O aprendizado foi incômodo e decisivo. Em posições executivas, não basta esperar que a entrega fale sozinha. É preciso explicar a contribuição, construir alianças e assumir protagonismo. Passar de executor a executivo, para Rafael, foi acrescentar à disciplina técnica uma visão mais ampla do negócio e das relações humanas.

Exigir sem perder o respeito

Rafael não aponta um único mentor, mas muitos exemplos. Observou líderes capazes de desenvolver pessoas e formar times, mas também conviveu com estilos baseados em pressão excessiva e pouca escuta. Os bons modelos mostraram o que cultivar; os ruins, o que não repetir.

Sua ideia de liderança combina exigência e humanidade. Rafael cobra resultados e acredita em disciplina, mas sustenta que, antes do cargo, existe uma pessoa. Ética, respeito, diversidade, empatia e verdade, diz, não são ornamentos do discurso corporativo, mas condições de uma liderança sustentável.

O executivo guarda com satisfação os retornos de profissionais que reconhecem nele uma gestão humanizada. Isso não elimina cobranças ou decisões difíceis; significa que nenhum resultado autoriza o desrespeito. A liderança, admite, também pode ser solitária. Há escolhas que não agradarão a todos, mas cuja responsabilidade não pode ser transferida. Por isso, procura ouvir antes de agir e permanecer próximo sem abrir mão de decidir.

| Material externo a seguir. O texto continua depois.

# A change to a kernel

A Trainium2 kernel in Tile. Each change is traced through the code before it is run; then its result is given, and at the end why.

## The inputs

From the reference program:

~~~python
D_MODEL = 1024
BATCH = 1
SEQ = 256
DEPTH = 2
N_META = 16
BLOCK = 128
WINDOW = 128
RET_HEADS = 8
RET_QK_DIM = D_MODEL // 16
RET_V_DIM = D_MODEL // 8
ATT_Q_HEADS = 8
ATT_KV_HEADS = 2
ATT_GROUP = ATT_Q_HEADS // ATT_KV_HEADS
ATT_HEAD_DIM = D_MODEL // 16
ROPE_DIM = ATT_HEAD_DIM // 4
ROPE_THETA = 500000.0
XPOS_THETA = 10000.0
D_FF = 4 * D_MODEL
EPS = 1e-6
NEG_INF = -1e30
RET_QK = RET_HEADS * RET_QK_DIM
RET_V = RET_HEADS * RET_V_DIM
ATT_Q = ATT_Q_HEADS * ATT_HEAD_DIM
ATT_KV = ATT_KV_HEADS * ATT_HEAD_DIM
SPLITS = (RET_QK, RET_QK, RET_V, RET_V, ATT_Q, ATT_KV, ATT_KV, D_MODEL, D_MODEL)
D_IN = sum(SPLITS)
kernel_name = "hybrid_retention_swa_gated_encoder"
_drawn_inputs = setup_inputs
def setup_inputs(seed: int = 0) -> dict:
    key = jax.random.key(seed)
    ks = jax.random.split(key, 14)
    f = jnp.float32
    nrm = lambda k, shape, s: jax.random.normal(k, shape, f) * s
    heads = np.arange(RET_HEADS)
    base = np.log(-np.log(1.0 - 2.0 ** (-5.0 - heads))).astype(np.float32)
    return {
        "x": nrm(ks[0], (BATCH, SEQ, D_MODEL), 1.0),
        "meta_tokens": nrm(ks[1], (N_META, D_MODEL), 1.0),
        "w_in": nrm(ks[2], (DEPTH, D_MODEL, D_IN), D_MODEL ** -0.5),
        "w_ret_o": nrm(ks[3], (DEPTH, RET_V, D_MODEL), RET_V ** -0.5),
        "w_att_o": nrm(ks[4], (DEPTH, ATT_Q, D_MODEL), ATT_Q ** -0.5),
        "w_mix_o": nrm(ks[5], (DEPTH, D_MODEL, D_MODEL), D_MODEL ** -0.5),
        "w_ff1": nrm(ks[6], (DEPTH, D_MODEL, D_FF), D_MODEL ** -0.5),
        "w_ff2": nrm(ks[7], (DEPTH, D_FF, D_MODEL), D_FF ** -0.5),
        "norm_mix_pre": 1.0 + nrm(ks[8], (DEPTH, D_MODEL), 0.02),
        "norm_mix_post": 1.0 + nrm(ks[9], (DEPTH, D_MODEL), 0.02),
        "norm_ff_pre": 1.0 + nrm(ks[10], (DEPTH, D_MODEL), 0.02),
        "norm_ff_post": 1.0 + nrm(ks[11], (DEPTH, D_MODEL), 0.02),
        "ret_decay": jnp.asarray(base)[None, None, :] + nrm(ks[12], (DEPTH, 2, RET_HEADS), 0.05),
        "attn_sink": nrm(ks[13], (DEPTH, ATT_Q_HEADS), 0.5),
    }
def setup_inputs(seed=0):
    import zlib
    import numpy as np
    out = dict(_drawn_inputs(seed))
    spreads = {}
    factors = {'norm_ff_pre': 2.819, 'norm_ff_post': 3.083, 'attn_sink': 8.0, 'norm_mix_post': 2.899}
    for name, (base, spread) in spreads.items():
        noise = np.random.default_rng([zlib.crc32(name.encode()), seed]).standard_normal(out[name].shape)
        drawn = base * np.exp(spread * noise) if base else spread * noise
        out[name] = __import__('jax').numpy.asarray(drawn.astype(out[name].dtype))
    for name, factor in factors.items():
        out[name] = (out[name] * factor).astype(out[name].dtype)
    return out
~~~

Desenvolver jovens talentos tornou-se uma forma de retribuição. Rafael recebeu ajuda de profissionais mais experientes e procura apoiar quem começa, sem retirar de cada pessoa a responsabilidade sobre a carreira. Para explicar a ideia, recorre à academia: é preciso ganhar repertório, errar, aprender e continuar. A empresa cria oportunidades, mas ninguém desenvolve musculatura profissional apenas observando os outros.

O corpo também sustenta a carreira

Durante muitos anos, Rafael colocou a profissão no centro da vida e negligenciou a saúde. A mudança começou com a corrida: primeiro vieram os cinco quilômetros; depois, distâncias maiores, até uma maratona. Bicicleta e musculação também entraram na rotina.

O esporte trouxe equilíbrio e mudou sua relação com o trabalho. Rafael continua dedicado, mas sofre menos desde que a profissão deixou de ocupar todos os espaços. Antes do executivo, existe o Rafa: marido de Patrícia, pai de Rodrigo, torcedor do Corinthians, corredor, ciclista e amigo de poucos e bons.

Sucesso é equilíbrio

Um amigo belga, Vincent Wanet, lhe disse certa vez que não amava o trabalho, mas a vida que ele proporcionava. A frase permaneceu. Rafael cresceu vendo a profissão como o centro de tudo, influenciado pelo pai, que trabalhou até o fim da vida. Com o tempo, porém, sua definição de sucesso se ampliou.

Hoje, sucesso significa cuidar da saúde, estar emocionalmente bem, ver a família tranquila, continuar aprendendo, liderar desafios relevantes e encontrar formas de retribuir. Rafael afirma estar entrando na última grande fase da carreira corporativa. Tem energia para continuar contribuindo, mas não quer abrir mão da qualidade de vida nem do tempo para aproveitar o que o trabalho ajudou a construir.

A Arte da Guerra, de Sun Tzu, e As 48 Leis do Poder, de Robert Greene, marcaram sua formação. As obras o ajudam a refletir sobre estratégia, poder e ambiente, sem abrir mão de valores que considera inegociáveis, como ética, respeito, diversidade, empatia e verdade.

Ao rever a trajetória, Rafael não a apresenta como uma sequência sem falhas. Houve erros, sacrifícios, decisões difíceis e mais de uma reinvenção. A resiliência que escolheu como síntese não é resistência cega, mas a capacidade de aprender, adaptar-se e seguir com propósito. Para quem está começando, sua mensagem é construir base, ter paciência, desenvolver repertório e assumir responsabilidade pelo próprio caminho. A oportunidade, acredita, encontra quem se prepara. Quando ela surgir, será preciso coragem para levantar a mão e dizer: “deixa comigo”.